Le 22 février dernier, une petite foule colorée se retrouve à l’arrêt du tramway sur les hauteurs de Nice. Au programme, une marche, une mémoire, et beaucoup d’émotion ; car, les scouts et guides ont inauguré un lieu de nature désormais dédié à Olave et Robert Baden-Powell, figures emblématiques du scoutisme et du guidisme.
Il est 9 heures, les foulards se reconnaissent avant les visages. On se salue, on ajuste un sac. Ils sont près de 80, venus d’horizons scouts différents, mais déjà réunis par quelque chose d’invisible. La marche commence doucement, puis le sentier s’élève. Les conversations aussi.
Pendant une heure, les groupes se mélangent. « C’est exactement ce qu’on cherche », glisse Philippe Colomb, délégué de la Fédération du Scoutisme Français sur les Alpes Maritimes (06), présent parmi eux. « Que les jeunes se rencontrent, apprennent à se connaître, simplement. »
Un parc naturel, une aire symbolique

Le lieu apparaît. L’Aire Saint-Michel est un espace ouvert, calme, chargé d’histoire. Ici, des scouts marchent depuis presque un siècle ! Et ici, en avril 1934, Robert Baden-Powell lui-même était venu partager un banquet avec des jeunes. « Vous voyez, la date et le lieu n’ont pas été choisis au hasard », rappelle Philippe dans son discours.
La cérémonie est simple, mais solennelle. En présence d’une adjointe au maire de Nice et de Romain Fernandez, Président du Scoutisme Français, une plaque est dévoilée : Olave et Robert Baden-Powell, fondateurs du scoutisme et du guidisme. Parmi l’assistance, il y a comme un fil invisible entre les générations.
Philippe parle d’histoire, de transmission, de Nice « berceau du scoutisme catholique ». Il raconte aussi ce projet relancé en 2023, l’arbre planté avec les jeunes, les années de préparation. On sent dans sa voix quelque chose de personnel, presque intime.

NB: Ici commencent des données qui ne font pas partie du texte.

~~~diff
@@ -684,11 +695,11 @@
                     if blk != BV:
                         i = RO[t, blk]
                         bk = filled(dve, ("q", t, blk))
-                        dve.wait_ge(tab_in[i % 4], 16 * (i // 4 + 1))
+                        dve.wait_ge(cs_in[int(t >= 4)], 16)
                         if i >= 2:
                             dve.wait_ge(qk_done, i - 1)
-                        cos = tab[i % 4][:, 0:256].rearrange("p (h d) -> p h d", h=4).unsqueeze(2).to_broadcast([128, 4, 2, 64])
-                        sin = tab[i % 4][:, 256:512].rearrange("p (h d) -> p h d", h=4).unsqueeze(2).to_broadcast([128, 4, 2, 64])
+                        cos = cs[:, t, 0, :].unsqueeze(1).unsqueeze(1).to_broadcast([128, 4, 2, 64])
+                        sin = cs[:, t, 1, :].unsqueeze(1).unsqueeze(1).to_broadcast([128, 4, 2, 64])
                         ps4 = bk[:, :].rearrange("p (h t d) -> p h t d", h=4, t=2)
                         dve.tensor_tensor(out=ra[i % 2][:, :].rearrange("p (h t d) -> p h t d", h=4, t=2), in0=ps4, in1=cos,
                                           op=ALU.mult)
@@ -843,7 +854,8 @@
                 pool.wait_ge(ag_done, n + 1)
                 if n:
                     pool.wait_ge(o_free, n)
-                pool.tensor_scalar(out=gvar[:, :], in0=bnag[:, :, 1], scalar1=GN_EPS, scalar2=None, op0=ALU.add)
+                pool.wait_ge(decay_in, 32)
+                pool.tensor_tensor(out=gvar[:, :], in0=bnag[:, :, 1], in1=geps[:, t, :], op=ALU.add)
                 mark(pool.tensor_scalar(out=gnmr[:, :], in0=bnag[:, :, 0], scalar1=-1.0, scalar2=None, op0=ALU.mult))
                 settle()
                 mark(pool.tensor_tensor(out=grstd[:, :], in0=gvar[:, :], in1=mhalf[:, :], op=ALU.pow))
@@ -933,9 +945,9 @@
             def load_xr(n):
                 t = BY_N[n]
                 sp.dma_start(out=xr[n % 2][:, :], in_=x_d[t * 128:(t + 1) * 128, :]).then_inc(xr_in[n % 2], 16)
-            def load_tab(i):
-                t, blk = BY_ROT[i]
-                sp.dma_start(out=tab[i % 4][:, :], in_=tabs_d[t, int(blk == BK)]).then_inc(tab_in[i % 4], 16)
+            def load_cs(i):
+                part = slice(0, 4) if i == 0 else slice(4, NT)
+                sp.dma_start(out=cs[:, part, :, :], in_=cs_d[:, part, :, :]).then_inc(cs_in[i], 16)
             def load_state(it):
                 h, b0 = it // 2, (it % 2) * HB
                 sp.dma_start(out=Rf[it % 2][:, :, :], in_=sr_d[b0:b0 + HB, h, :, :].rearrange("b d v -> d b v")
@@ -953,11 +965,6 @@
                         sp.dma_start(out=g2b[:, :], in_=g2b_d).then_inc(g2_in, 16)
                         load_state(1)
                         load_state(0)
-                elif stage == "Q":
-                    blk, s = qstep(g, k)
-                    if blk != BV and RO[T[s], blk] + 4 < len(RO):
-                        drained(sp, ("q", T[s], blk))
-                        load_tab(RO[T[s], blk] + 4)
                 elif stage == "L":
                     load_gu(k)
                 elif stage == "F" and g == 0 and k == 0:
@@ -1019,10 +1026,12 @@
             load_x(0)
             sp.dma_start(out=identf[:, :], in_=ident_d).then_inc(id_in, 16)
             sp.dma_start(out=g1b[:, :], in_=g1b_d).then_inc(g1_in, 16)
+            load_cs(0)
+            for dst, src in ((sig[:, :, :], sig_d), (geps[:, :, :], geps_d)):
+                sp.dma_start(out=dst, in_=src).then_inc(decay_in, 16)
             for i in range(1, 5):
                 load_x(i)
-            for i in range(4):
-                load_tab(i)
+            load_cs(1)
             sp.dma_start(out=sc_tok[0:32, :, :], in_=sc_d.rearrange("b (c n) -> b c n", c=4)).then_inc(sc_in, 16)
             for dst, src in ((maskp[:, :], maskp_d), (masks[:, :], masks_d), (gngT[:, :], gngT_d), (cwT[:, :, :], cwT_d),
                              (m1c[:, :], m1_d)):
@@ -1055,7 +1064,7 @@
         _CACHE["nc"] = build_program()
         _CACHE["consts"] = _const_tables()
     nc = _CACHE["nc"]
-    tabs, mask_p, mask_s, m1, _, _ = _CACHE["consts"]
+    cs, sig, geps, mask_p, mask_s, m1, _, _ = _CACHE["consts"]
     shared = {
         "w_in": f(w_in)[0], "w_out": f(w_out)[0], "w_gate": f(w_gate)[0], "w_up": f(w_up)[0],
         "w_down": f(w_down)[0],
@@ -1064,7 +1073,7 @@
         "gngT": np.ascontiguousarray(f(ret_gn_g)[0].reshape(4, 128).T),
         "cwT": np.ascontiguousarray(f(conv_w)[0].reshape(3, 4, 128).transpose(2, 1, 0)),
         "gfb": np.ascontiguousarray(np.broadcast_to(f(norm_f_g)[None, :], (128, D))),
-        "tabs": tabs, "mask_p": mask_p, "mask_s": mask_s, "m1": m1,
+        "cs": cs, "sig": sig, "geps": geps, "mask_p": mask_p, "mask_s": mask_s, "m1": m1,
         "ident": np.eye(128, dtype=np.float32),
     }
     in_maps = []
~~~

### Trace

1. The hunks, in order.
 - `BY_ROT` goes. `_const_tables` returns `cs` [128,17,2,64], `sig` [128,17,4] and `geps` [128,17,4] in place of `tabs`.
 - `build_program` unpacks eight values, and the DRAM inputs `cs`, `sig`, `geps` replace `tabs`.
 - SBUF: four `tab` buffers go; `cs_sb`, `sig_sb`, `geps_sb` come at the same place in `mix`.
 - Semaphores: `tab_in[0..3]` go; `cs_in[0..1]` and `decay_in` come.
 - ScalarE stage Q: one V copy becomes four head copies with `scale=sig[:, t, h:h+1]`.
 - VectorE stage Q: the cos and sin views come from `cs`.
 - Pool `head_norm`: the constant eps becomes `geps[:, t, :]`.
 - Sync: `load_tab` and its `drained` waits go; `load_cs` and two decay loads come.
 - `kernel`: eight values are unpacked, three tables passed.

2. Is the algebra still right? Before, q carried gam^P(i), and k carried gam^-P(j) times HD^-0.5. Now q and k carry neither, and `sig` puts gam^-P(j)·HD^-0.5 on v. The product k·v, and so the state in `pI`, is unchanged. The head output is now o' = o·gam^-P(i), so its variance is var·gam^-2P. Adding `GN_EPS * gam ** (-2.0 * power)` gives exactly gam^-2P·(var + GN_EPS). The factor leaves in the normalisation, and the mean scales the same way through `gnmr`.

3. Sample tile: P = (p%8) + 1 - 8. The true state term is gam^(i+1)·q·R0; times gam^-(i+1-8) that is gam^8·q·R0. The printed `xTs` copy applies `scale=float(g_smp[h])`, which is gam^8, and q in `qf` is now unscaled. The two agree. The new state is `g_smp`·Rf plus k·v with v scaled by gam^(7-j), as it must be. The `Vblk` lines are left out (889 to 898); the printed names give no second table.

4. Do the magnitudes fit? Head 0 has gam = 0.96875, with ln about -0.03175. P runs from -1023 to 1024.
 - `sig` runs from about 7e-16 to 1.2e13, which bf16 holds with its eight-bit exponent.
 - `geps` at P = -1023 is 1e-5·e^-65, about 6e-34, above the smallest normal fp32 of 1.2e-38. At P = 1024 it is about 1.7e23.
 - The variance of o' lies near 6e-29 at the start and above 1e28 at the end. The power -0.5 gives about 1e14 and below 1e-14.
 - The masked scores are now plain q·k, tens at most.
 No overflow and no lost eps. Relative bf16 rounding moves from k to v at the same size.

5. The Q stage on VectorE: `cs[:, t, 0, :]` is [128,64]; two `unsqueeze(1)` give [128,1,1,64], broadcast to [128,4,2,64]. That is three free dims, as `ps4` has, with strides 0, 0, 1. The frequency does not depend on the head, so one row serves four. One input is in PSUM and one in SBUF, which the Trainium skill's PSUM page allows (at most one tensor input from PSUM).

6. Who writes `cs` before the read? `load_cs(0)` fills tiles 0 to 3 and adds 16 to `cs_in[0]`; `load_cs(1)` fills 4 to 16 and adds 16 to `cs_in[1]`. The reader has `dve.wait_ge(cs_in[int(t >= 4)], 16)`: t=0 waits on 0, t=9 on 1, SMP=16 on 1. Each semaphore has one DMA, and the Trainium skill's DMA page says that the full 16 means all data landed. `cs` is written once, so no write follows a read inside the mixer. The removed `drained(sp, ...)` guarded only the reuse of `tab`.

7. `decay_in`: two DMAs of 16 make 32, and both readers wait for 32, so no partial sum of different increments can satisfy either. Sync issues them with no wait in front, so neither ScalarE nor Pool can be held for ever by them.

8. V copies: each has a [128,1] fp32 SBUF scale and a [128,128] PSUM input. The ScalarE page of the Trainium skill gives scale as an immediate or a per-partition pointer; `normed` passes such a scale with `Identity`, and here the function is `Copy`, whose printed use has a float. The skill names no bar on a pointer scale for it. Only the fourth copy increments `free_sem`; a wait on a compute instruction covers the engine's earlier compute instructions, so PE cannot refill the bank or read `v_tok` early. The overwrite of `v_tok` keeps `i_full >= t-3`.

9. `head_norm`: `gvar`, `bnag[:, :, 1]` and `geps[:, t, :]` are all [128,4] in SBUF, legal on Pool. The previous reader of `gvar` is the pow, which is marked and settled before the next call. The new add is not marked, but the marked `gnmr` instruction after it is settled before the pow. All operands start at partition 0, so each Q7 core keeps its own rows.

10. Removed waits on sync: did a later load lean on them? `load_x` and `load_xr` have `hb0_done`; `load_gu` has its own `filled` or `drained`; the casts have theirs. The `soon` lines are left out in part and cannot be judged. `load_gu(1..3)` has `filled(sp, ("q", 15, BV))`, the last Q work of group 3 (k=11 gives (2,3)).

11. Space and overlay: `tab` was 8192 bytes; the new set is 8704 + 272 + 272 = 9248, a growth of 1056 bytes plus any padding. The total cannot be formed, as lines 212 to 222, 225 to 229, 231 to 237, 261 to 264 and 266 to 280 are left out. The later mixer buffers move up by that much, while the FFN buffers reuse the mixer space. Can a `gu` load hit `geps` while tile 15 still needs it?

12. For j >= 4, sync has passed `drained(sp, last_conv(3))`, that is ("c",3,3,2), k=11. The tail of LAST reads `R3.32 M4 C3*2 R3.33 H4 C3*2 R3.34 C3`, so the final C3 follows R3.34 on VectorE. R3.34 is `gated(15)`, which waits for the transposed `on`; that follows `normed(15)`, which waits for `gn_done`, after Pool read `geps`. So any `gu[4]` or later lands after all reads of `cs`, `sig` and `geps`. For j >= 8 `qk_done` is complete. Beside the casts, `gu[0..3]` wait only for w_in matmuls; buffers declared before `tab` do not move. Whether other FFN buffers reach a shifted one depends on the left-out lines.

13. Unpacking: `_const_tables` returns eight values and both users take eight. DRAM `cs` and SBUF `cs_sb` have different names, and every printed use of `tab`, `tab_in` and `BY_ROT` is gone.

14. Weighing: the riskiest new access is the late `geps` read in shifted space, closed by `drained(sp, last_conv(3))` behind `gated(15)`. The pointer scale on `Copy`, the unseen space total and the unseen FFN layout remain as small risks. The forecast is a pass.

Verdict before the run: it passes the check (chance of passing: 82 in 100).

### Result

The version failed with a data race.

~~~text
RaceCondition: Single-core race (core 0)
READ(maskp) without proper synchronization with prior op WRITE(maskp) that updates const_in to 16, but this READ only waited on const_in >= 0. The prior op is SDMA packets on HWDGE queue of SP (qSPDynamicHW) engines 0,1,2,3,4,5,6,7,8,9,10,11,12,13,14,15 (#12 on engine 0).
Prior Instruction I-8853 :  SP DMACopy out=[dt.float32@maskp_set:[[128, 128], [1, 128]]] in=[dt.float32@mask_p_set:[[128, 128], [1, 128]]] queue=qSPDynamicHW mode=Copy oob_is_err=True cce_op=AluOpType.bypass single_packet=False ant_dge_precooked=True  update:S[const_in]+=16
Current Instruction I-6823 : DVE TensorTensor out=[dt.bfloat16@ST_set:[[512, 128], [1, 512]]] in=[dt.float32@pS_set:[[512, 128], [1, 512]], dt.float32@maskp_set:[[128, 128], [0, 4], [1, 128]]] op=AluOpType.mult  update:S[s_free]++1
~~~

Une rando, un casse-croûte qui rassemblent

Puis vient le moment du repas. Un grand cercle se forme. Les sacs s’ouvrent, les boîtes circulent, les rires reviennent. Chaque groupe partage son rituel : un bénédicité, une prière, quelques mots. Qu’ils ou qu’elles soient éclaireuses de la nature, unionistes, israélites, scouts et guides de Monaco ou d’Arménie, personne ne cherche à convaincre, seulement à expliquer. La différence ne sépare pas, elle relie, elle est richesse. « La méthode scoute forme des citoyens utiles, heureux et artisans de paix », rappelle Philippe.
Avant de repartir, chacun reçoit un badge. Petit objet, grand souvenir. Et Philippe conclut avec les mots de Baden-Powell : « La meilleure manière d’atteindre le bonheur est de le donner aux autres ».
En redescendant vers la ville, les conversations reprennent. Mais quelque chose a changé : une mémoire s’est ravivée, un héritage s’est transmis, presque sans bruit. Et sur les hauteurs de Nice, l’esprit scout continue de marcher.